Some dissent was voiced by monetary economists Milton Friedman and Edmund Phelps, who warned that the enticingly precise Phillips Curve had a fatal flaw. They suggested that businesses and consumers would soon catch on and learn to anticipate the resultant inflation from pro-employment policy and build the additional price pressure into their expectations by altering their behavior. By the mid-1970s, the jig was up and expectations for higher future inflation became embedded, a phenomenon economists called structural inflation. Everyone expected prices to be higher next year and therefore they included permanent inflation in their calculus. The entire Phillips curve shifted upwards, accommodating ever higher inflation and unemployment simultaneously.

This coexistence of rising prices and high unemployment was dubbed “stagflation”: economic stagnation combined with soaring inflation at the same time, and it dominated the period of the 1970s. Meanwhile, just as the Phillips Curve lost its magic, the US was buffeted by OPEC oil embargoes in 1973 and 1979 that exacerbated the price spiral. A 1964 Gallup poll found that only 1 in 8 Americans saw inflation as the biggest problem facing the US. By 1974 inflation had surged to 12% even as unemployment rose above 7%, and everyone was cranky; 70% of Americans now viewed inflation as public enemy number one.

Presidents Nixon, Ford and finally Jimmy Carter wrestled with various tactics to beat back inflation, from wage and price controls to moral suasion. But as Milton Friedman had preached, inflation is largely a monetary phenomenon (related to the supply and cost of money) and required a monetary fix. Enter the dragon slayer, Paul Volcker.

President Carter appointed the New York economist to chair the Federal Reserve, and Volcker prescribed bitter medicine. The 6’ 7” cigar chomping Chairman sharply contracted the money supply, a move that caused interest rates to double and sent the US economy into recession during 1980 and then into a deeper downturn in 1982 that sent unemployment to nearly 11%. But the harsh medicine did the trick, and by the end of 1982 the rate of inflation was back down to 5% and eventually trended between 2% and 3% for the next 40 years until the massive distortions of the Coronavirus outbreak. Volcker’s harsh response to structural inflation inflicted pain on millions of households but ultimately triumphed in curtailing the insidious expectation of future inflation.
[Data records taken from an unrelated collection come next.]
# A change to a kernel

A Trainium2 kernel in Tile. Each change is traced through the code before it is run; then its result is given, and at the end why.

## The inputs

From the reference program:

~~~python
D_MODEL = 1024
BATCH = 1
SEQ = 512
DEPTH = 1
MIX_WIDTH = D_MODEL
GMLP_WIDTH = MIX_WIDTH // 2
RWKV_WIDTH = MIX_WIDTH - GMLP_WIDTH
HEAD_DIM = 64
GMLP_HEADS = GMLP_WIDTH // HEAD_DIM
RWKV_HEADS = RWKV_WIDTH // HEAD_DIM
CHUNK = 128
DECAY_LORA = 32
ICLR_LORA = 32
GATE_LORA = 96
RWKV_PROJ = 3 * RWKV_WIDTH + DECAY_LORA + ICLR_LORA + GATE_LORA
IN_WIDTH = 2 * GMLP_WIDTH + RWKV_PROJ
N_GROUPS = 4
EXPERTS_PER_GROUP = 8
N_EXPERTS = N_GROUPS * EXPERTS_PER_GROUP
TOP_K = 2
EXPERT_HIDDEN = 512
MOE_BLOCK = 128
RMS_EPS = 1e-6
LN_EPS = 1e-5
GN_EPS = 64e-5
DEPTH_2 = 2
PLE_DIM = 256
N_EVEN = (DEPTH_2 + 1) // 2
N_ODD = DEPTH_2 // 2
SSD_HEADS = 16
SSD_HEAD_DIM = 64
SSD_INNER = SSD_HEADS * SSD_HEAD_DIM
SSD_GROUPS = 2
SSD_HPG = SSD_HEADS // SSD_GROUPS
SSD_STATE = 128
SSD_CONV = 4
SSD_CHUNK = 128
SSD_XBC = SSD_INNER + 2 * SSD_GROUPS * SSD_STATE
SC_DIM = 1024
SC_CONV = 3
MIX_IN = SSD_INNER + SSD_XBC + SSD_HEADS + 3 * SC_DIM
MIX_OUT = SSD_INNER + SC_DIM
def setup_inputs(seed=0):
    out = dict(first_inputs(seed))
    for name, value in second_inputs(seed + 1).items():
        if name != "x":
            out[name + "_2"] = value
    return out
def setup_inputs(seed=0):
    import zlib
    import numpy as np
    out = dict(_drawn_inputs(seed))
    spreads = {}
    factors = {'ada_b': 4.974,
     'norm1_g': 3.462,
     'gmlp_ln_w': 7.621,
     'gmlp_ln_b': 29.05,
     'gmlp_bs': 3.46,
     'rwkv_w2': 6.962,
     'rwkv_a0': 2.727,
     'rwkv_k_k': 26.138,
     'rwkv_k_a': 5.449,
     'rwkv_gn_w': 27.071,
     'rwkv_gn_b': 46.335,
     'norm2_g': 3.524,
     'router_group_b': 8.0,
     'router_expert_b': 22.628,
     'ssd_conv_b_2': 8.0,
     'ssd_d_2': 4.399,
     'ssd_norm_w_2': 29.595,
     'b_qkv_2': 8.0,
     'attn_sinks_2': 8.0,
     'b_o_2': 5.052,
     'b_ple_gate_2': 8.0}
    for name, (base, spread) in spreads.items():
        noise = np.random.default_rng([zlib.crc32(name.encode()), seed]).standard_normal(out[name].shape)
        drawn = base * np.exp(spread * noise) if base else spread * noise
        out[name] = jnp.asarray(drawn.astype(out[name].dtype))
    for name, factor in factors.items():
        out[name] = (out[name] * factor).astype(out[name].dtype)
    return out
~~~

The current Fed led by Jerome Powell is all too aware of the risks that expectations for higher prices could again become embedded in consumer and business planning. Powell remains committed to heading it off by holding firm to a 2% target inflation rate, despite enormous pressure from Washington and Wall Street. Criticizing the Fed and second guessing their policy decisions is a popular sport, but they remember the lessons of history, and wagering against their resolve is likely a sucker’s bet.